PROBLEM TO SOLVE -
After locating the line that contains "1409) | 108 ns |" in the data below, set down exactly that line and each one after it through the line that contains "- Two adjacent", and nothing more.

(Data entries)
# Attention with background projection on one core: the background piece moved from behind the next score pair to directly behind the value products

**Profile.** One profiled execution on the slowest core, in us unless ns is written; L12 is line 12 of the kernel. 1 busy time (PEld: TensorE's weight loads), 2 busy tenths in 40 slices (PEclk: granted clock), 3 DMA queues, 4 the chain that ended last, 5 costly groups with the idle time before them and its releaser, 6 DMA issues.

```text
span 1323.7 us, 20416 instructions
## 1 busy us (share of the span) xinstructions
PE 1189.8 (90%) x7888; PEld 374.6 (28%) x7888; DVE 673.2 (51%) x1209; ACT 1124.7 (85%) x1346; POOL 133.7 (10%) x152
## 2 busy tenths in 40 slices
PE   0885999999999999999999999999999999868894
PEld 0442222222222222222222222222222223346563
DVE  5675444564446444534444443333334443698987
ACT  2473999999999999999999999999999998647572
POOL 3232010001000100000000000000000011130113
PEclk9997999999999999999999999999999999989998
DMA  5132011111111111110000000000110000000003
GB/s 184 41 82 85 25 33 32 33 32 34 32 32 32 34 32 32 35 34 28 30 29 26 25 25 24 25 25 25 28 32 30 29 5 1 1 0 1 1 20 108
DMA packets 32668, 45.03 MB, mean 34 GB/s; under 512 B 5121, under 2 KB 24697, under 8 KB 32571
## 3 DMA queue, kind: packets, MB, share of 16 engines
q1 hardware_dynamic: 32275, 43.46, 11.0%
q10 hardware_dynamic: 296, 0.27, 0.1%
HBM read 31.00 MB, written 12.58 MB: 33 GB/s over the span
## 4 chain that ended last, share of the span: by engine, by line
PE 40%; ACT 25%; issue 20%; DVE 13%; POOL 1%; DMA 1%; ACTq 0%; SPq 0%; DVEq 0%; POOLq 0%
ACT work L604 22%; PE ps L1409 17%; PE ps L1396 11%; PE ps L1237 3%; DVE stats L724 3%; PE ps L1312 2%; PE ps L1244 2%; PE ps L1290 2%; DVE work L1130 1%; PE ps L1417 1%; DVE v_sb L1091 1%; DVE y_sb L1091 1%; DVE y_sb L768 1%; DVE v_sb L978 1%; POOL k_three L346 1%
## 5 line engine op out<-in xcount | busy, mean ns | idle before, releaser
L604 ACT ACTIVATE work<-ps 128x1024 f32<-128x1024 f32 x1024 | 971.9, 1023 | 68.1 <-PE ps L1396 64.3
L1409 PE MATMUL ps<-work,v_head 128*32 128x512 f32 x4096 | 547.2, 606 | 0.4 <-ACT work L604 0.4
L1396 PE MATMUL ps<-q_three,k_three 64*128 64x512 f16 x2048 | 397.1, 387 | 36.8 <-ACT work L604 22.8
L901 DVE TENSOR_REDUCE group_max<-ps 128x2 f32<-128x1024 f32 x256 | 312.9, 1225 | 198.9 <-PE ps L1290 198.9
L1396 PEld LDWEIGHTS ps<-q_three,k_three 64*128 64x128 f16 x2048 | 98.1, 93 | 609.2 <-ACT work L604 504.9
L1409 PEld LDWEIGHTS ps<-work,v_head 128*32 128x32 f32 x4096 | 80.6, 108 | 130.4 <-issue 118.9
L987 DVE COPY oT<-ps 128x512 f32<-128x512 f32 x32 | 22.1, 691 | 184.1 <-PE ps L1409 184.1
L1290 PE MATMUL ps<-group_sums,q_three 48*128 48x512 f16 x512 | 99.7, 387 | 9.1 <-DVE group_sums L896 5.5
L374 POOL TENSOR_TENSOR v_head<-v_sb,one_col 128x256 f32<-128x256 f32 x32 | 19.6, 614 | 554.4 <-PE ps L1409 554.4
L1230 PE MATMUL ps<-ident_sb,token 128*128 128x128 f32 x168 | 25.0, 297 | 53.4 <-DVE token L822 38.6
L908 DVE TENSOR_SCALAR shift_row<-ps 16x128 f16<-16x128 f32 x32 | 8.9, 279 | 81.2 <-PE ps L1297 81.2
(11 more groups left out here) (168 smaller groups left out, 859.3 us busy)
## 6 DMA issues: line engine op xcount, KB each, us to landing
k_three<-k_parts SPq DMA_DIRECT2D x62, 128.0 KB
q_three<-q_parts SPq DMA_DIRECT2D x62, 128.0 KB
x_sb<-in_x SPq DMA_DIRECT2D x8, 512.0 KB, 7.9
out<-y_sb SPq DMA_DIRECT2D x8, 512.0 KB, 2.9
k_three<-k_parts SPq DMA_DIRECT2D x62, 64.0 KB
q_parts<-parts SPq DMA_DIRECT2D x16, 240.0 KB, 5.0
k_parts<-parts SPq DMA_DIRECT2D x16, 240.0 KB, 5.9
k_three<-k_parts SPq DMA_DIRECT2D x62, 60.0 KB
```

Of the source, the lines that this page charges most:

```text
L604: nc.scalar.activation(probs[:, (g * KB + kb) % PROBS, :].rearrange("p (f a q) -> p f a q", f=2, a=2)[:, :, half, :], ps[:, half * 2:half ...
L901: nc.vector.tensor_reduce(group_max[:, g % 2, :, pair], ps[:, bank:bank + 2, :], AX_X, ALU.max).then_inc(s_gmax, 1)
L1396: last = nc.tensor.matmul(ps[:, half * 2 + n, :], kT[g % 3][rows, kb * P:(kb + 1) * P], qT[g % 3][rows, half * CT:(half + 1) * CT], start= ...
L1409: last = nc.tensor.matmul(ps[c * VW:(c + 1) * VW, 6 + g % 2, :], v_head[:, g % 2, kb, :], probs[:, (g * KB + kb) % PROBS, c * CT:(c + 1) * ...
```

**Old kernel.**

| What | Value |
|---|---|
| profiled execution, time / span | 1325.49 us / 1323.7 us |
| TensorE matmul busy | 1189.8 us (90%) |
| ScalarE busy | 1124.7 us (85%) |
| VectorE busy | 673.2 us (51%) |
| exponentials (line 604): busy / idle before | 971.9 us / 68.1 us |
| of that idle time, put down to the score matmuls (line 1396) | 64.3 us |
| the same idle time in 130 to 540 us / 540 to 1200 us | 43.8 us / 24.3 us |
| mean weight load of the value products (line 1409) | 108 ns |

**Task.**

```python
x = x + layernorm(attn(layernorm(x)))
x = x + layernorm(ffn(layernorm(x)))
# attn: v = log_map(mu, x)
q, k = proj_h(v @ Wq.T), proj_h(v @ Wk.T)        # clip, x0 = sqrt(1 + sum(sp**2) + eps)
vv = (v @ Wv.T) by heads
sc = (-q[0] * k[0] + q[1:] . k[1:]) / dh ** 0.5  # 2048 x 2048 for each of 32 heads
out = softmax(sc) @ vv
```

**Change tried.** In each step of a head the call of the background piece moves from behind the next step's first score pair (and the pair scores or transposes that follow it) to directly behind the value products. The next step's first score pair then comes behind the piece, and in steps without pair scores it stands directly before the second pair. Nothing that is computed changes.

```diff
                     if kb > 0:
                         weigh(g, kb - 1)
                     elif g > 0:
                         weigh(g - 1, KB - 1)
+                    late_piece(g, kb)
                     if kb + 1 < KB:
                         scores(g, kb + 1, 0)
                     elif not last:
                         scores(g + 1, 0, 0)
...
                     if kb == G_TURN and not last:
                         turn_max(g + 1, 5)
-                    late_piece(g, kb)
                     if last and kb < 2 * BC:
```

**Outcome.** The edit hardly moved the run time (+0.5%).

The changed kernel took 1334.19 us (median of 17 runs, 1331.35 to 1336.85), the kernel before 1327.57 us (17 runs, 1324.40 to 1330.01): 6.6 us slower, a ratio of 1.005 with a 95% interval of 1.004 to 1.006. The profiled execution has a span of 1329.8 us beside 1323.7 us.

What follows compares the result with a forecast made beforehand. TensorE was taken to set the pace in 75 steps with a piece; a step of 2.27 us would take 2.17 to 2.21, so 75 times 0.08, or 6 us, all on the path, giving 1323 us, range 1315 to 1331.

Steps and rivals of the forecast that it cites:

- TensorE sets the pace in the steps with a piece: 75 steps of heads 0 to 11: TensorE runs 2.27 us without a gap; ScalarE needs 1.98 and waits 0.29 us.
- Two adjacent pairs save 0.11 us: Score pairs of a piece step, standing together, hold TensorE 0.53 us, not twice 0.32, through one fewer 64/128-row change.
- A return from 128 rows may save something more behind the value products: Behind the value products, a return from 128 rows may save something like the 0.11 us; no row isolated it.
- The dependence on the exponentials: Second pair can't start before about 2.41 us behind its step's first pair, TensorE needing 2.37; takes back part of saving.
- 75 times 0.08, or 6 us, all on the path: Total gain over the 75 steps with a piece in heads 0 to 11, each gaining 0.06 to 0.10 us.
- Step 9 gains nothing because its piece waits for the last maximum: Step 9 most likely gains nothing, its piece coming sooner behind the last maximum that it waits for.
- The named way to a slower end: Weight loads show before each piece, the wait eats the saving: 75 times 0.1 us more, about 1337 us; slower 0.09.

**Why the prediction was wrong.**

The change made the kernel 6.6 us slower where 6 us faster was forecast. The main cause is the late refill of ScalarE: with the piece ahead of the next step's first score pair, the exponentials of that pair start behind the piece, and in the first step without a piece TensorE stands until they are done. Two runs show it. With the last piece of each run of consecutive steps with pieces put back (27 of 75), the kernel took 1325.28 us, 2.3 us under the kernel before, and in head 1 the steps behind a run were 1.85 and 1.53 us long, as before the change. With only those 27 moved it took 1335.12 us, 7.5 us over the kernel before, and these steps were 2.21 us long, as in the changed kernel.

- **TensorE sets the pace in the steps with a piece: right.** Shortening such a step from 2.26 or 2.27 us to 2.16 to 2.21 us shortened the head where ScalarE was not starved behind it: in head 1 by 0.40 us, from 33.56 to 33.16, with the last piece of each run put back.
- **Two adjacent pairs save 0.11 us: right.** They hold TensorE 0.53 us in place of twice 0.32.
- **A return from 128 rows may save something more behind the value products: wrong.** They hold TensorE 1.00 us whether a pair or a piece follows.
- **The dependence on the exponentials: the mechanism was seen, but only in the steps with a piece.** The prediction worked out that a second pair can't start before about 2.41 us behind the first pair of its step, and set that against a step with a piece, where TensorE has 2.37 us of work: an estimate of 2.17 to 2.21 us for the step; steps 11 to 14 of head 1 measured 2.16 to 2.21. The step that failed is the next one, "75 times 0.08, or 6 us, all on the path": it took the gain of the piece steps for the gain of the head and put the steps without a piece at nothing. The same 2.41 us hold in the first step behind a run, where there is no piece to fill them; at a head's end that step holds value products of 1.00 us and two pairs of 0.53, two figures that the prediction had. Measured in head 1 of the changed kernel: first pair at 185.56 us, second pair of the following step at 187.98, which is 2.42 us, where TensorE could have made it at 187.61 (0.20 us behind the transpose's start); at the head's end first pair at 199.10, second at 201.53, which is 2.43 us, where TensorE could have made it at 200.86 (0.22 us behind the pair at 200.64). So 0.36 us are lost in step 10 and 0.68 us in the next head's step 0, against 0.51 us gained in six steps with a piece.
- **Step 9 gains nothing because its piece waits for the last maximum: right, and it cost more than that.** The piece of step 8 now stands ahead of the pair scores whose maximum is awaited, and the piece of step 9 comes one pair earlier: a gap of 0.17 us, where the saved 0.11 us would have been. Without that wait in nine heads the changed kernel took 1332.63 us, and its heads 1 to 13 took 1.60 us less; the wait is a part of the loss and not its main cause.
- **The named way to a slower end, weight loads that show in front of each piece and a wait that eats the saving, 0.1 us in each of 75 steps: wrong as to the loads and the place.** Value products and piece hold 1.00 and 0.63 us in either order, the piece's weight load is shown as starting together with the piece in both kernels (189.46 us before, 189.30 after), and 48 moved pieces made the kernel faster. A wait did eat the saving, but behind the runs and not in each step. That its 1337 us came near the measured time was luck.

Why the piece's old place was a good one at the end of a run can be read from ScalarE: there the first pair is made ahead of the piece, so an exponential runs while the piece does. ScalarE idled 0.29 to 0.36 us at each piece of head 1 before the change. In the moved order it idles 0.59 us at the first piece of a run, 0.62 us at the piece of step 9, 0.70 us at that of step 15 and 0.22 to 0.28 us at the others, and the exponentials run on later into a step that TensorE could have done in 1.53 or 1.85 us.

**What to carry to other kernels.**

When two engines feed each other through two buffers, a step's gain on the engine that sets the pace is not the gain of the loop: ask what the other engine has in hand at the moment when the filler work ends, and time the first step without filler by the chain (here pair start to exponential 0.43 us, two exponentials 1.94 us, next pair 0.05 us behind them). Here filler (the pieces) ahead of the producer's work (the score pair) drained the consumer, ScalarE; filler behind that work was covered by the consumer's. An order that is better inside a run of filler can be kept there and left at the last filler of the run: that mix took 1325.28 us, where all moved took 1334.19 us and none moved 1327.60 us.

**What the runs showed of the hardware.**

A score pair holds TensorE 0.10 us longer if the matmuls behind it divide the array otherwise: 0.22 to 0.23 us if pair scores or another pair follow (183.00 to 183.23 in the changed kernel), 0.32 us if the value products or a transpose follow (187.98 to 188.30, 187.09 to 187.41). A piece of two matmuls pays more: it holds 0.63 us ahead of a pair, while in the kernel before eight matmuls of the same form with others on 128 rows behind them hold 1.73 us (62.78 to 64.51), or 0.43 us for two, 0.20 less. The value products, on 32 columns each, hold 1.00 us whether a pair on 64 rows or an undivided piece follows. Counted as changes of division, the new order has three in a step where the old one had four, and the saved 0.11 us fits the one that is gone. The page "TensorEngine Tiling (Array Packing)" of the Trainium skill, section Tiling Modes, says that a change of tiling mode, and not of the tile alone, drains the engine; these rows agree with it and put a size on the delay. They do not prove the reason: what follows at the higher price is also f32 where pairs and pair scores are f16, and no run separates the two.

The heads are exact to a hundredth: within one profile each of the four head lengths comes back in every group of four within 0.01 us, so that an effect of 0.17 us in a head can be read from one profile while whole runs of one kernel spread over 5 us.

WRITTEN SOLUTION -
| mean weight load of the value products (line 1409) | 108 ns |

**Task.**

```python
x = x + layernorm(attn(layernorm(x)))
x = x + layernorm(ffn(layernorm(x)))
# attn: v = log_map(mu, x)
q, k = proj_h(v @ Wq.T), proj_h(v @ Wk.T)        # clip, x0 = sqrt(1 + sum(sp**2) + eps)
vv = (v @ Wv.T) by heads
sc = (-q[0] * k[0] + q[1:] . k[1:]) / dh ** 0.5  # 2048 x 2048 for each of 32 heads
out = softmax(sc) @ vv
```

**Change tried.** In each step of a head the call of the background piece moves from behind the next step's first score pair (and the pair scores or transposes that follow it) to directly behind the value products. The next step's first score pair then comes behind the piece, and in steps without pair scores it stands directly before the second pair. Nothing that is computed changes.

```diff
                     if kb > 0:
                         weigh(g, kb - 1)
                     elif g > 0:
                         weigh(g - 1, KB - 1)
+                    late_piece(g, kb)
                     if kb + 1 < KB:
                         scores(g, kb + 1, 0)
                     elif not last:
                         scores(g + 1, 0, 0)
...
                     if kb == G_TURN and not last:
                         turn_max(g + 1, 5)
-                    late_piece(g, kb)
                     if last and kb < 2 * BC:
```

**Outcome.** The edit hardly moved the run time (+0.5%).

The changed kernel took 1334.19 us (median of 17 runs, 1331.35 to 1336.85), the kernel before 1327.57 us (17 runs, 1324.40 to 1330.01): 6.6 us slower, a ratio of 1.005 with a 95% interval of 1.004 to 1.006. The profiled execution has a span of 1329.8 us beside 1323.7 us.

What follows compares the result with a forecast made beforehand. TensorE was taken to set the pace in 75 steps with a piece; a step of 2.27 us would take 2.17 to 2.21, so 75 times 0.08, or 6 us, all on the path, giving 1323 us, range 1315 to 1331.

Steps and rivals of the forecast that it cites:

- TensorE sets the pace in the steps with a piece: 75 steps of heads 0 to 11: TensorE runs 2.27 us without a gap; ScalarE needs 1.98 and waits 0.29 us.
- Two adjacent pairs save 0.11 us: Score pairs of a piece step, standing together, hold TensorE 0.53 us, not twice 0.32, through one fewer 64/128-row change.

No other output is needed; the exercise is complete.